Required action:
Go through the records and filter out every line lacking the word "median"; copy the lines that remain.

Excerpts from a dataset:
◆ ◆ ◆ ◆ ◆

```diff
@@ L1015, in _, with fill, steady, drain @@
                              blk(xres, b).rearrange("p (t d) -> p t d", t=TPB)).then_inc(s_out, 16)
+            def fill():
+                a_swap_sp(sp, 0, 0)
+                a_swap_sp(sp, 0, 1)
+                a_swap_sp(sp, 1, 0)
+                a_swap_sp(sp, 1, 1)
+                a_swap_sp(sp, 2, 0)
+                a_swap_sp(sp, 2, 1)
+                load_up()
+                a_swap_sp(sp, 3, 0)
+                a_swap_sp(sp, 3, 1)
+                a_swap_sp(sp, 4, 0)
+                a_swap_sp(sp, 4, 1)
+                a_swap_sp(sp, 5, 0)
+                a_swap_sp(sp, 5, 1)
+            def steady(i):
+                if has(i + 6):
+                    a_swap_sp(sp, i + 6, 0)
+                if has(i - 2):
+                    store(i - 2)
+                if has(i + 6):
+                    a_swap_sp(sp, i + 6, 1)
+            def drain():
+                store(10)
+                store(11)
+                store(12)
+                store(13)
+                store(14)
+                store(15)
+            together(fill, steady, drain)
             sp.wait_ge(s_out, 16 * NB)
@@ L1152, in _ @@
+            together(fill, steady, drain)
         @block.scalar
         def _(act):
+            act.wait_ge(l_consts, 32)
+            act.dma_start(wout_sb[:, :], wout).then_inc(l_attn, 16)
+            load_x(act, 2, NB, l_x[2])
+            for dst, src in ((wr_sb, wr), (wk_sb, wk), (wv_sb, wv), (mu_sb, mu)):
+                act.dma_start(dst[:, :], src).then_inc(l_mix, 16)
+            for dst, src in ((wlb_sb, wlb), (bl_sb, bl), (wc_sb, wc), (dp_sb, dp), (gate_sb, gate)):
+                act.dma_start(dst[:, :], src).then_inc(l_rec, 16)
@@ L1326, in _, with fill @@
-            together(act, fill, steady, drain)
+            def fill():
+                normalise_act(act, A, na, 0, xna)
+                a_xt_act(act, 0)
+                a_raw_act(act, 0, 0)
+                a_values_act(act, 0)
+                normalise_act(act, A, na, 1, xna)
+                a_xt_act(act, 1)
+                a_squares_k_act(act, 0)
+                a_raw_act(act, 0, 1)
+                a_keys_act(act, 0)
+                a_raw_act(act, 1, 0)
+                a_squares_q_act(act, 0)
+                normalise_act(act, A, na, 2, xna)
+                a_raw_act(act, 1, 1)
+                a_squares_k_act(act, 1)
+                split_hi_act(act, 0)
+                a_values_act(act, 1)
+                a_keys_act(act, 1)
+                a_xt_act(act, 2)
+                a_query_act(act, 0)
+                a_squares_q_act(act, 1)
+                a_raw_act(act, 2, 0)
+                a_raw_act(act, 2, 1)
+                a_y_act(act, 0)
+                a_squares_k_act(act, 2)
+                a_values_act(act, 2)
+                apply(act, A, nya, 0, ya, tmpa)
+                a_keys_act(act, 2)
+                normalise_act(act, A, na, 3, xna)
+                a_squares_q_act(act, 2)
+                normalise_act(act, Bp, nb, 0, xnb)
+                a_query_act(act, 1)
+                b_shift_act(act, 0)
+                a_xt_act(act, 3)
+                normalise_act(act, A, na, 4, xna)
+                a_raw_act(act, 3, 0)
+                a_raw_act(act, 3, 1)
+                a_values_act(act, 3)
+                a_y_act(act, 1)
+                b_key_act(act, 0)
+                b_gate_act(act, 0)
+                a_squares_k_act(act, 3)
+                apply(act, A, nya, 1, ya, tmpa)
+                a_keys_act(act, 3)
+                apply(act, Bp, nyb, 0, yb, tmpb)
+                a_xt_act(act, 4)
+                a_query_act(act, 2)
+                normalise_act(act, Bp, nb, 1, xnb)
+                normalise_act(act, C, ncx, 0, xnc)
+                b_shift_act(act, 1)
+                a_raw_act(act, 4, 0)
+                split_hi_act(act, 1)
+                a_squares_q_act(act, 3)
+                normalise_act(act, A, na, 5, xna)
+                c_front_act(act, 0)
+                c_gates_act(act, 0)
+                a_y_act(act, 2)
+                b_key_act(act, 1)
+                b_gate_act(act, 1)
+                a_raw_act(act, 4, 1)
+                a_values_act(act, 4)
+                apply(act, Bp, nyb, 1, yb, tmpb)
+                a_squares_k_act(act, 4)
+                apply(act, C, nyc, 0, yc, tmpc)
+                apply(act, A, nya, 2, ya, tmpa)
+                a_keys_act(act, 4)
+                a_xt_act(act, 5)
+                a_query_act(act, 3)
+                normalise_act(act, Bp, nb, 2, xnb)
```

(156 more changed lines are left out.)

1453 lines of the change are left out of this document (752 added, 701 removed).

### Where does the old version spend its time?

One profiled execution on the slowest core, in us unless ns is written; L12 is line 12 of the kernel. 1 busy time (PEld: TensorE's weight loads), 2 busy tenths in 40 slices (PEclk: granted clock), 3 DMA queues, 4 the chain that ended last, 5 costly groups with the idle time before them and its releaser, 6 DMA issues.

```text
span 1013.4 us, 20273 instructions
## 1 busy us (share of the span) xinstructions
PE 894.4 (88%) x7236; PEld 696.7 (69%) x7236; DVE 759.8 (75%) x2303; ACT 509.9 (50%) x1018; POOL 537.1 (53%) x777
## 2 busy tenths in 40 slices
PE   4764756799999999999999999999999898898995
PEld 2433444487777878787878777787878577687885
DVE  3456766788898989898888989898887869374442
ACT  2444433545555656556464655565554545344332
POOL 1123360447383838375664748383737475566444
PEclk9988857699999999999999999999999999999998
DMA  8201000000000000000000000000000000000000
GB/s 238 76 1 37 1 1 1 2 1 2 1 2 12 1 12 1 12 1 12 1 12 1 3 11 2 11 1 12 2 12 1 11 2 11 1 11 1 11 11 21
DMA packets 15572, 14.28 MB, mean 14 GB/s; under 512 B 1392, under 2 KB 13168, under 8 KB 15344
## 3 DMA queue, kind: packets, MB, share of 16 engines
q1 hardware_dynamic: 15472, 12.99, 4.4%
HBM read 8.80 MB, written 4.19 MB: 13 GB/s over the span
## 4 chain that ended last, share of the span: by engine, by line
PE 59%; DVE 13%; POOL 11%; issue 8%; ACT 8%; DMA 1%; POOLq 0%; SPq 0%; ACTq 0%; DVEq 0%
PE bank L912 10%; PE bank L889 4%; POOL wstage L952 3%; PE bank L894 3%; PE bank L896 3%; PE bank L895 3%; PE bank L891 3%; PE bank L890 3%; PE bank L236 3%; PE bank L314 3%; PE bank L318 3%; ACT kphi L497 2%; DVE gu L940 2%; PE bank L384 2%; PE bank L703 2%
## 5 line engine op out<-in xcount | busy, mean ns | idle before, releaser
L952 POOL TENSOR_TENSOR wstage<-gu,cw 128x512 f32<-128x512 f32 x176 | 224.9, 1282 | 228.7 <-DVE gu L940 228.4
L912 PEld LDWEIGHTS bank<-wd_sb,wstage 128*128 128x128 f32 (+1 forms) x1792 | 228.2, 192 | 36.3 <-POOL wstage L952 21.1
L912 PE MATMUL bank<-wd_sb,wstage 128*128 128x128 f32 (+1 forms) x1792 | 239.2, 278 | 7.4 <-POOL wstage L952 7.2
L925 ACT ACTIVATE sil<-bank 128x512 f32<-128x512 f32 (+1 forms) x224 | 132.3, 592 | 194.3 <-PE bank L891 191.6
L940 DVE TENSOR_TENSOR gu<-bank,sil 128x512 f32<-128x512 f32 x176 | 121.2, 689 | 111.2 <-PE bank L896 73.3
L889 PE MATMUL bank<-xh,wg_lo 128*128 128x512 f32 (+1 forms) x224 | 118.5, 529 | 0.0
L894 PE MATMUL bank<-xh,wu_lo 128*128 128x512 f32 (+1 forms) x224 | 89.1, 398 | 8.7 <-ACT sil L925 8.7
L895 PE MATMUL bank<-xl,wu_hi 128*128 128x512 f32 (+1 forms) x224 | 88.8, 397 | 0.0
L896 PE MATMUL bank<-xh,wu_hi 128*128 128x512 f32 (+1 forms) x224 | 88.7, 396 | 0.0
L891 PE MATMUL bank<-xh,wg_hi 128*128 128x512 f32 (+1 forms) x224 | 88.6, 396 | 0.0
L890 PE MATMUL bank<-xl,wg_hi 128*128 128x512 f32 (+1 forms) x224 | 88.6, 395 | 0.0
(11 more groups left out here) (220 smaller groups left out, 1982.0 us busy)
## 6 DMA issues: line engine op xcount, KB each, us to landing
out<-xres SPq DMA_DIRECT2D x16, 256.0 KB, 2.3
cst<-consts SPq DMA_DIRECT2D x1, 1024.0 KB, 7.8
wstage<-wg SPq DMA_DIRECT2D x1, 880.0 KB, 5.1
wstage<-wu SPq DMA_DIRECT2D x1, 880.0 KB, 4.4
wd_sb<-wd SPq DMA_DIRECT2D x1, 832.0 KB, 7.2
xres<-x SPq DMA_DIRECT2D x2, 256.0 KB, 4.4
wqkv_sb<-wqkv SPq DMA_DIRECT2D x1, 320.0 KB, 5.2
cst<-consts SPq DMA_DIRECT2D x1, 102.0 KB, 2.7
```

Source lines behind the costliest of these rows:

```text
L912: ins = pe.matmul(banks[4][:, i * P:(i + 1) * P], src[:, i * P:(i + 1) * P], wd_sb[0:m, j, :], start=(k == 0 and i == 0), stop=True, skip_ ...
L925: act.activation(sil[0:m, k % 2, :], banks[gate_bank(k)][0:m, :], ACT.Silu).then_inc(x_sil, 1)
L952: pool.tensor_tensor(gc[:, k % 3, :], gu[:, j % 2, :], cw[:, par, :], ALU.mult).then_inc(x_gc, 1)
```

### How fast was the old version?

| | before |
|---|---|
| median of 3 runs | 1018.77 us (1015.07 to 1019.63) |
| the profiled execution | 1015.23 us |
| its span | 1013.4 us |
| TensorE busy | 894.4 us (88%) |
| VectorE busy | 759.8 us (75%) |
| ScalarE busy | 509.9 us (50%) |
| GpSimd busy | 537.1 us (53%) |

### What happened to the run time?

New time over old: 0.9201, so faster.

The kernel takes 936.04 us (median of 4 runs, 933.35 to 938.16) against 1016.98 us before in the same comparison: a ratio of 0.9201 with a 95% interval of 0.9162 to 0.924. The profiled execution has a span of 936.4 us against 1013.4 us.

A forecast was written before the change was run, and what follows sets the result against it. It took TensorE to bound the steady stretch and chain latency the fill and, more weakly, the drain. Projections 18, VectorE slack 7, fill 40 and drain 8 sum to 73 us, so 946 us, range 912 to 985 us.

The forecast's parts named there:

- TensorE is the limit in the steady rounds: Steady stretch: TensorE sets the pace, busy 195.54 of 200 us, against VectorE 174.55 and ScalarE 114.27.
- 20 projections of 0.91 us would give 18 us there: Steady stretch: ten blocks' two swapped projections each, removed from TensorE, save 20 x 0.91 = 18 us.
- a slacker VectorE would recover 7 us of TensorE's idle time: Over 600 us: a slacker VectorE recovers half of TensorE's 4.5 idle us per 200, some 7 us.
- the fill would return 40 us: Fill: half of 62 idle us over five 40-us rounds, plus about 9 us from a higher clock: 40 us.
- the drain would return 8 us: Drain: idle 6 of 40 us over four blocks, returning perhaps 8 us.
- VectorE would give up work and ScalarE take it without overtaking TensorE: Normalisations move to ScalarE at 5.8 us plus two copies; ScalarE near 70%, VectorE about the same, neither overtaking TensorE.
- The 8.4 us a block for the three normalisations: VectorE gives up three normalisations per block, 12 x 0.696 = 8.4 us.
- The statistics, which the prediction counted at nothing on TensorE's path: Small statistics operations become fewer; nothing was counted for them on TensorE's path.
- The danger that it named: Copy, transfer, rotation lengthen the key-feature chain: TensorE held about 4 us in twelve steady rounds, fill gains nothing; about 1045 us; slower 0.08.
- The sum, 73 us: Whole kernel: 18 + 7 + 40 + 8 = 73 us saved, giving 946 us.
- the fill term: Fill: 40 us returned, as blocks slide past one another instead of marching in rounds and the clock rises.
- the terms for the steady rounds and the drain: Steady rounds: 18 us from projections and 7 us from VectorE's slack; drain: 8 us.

◆ ◆ ◆ ◆ ◆

Result for this task:
| median of 3 runs | 1018.77 us (1015.07 to 1019.63) |
The kernel takes 936.04 us (median of 4 runs, 933.35 to 938.16) against 1016.98 us before in the same comparison: a ratio of 0.9201 with a 95% interval of 0.9162 to 0.924. The profiled execution has a span of 936.4 us against 1013.4 us.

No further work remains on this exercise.